All going to plan, you will get a message now showing that there is a flexdashboard running though there are 0 components, which makes sense as we haven’t added them yet.
This is where I and you may be introduced to a new and somehat familiar lookingpiece of code this %<>% which works like the pipe operator %>% but stores whatever you do on the right, back on the left.

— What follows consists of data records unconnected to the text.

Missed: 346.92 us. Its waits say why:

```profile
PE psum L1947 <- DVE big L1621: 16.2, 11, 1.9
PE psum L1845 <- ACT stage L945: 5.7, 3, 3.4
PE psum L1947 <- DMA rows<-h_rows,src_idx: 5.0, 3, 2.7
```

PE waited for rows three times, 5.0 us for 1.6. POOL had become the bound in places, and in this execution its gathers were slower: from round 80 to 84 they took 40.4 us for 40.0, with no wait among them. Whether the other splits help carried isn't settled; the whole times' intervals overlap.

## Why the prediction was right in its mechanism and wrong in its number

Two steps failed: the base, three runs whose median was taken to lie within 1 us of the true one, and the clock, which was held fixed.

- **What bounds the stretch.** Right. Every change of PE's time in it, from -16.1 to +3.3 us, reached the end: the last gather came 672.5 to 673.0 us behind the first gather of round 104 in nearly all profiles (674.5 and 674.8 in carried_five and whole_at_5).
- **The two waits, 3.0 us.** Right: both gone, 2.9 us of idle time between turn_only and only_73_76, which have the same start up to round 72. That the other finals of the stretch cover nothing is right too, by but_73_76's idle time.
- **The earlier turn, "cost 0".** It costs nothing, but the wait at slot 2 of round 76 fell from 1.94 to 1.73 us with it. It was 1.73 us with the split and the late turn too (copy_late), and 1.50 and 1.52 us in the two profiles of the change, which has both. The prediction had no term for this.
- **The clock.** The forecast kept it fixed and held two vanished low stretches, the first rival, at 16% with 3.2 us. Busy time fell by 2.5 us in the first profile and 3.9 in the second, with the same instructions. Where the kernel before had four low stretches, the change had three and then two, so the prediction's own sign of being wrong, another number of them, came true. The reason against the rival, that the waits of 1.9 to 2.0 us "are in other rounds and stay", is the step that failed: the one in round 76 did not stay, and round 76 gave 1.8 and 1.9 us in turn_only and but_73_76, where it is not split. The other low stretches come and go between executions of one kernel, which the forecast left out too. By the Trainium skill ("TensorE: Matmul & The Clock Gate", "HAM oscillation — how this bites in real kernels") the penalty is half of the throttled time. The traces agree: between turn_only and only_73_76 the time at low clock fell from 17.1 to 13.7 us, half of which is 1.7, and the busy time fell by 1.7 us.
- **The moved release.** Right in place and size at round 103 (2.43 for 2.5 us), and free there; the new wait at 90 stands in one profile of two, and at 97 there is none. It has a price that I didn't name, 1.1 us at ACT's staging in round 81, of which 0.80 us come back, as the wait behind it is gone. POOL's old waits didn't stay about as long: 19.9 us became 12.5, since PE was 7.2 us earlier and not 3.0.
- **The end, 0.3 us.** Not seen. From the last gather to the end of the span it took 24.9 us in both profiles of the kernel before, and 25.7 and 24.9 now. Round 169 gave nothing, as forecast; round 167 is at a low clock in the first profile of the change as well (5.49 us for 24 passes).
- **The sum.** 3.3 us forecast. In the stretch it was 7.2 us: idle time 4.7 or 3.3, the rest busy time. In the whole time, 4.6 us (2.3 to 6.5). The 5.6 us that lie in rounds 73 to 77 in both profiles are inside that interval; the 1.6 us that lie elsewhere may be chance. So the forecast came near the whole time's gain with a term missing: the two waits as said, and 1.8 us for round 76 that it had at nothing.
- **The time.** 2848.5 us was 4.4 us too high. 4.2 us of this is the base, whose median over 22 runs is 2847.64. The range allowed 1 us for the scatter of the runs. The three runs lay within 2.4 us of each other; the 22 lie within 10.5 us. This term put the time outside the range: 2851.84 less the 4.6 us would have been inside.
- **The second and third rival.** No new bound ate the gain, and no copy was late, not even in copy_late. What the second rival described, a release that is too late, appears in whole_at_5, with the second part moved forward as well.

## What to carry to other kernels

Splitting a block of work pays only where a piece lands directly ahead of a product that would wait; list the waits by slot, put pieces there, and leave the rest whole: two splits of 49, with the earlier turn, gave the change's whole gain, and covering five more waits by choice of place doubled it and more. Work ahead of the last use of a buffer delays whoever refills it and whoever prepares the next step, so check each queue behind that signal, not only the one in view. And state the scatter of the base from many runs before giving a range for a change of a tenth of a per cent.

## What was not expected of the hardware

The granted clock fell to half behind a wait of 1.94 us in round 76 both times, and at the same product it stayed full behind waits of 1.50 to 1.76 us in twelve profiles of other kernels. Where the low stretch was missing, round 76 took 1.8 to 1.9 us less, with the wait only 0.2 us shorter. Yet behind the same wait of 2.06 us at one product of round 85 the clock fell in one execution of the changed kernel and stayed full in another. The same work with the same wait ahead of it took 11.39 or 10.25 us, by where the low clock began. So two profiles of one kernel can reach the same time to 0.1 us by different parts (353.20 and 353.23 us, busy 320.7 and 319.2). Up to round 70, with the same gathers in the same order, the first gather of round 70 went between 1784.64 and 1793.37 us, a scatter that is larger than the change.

This is really hand for adding components so let’s get to it.
dashboard %<>%
add_page(
page = "home",
title = "Home Page",
layout = "focal_left",
menu = NULL #Don't need a home page link in the home page
)
dashboard %<>%
add_page(
page = "cars_data",
title = "Cars Data",
layout = "focal_left",
menu = "My Menu Link"
) %>%
# We can use the pipe above to continue building pages, very handy
add_page(
page = "my_home_town",
title = "Narangba",
layout = "focal_left",
menu = "My Menu Link"
)
dashboard
## A flexdashboard with the title: My Test Dashboard
## ... containing 4 pages:
## ... the page 'default' with the title 'Default page' contains 0 components.
## ... the page 'home' with the title 'Home Page' contains 0 components.
## ... the page 'cars_data' with the title 'Cars Data' contains 0 components.
## ... the page 'my_home_town' with the title 'Narangba' contains 0 components.
Now when you run the dashboard, you will see there are a number of components which we can now add some content to.
# Let's put in a map of where I live with the leaflet package
leaflet_map <- leaflet() %>%
addTiles() %>%
# Location from longlat.net
addMarkers(lng =152.960180, lat =-27.203080, popup = "Themachinelearnedit.online")
# Create an interactive plotly object
plotly_object <- plot_ly(cars, x = cars$speed, y=cars$dist)
# So this is easy to follow lets rename that ggplot we created earlier too
ggplot_object <- cars %>% ggplot(aes(speed, dist)) + geom_point() + geom_smooth() + ggtitle("Vehicle Speed vs Stopping Distance") +
labs(x = "Vehicle Speed (mph)", y = "Stopping Distance (ft)")
# Put the objects into the dashboard using the new pipe
dashboard %<>%
add_component(leaflet_map,
page = "my_home_town",
title = "Sweet map")
# Then the ggplot
dashboard %<>%
add_component(ggplot_object,
page = "cars_data",
title = "Sweet plot")
# And finally the plotly object
dashboard %<>%
add_component(plotly_object,
page = "home",
title = "Plotly example")
# Then we assemble this with the assemble function
dashboard %>% assemble(file = "yourdashboard.rmd",
pages = c("home", "cars_data", "my_home_town"))
Now that this has been assembled, in your folder there should be a file called “yourdashboard.rmd”. Go ahead and open that up and at the top of the file, there’s a little green play button that says “Run Document” - click it. :yeet: you just built your first dashboard with the i2dash package!
While the test dashboard is fairly pointless I really think this could be used for a huge range of applications, to help solve your business or customer problem. Perhaps you have stores or locations that you want to display online or whatever - the sky is really the limit.
You don’t need to worry about editing the .rmd file you created, unless you are up to that skill level. I suppose this is where i2dash really helps by making a little complex simple.
I hope you have enjoyed following this guide along as much as I enjoyed making it. Ciao.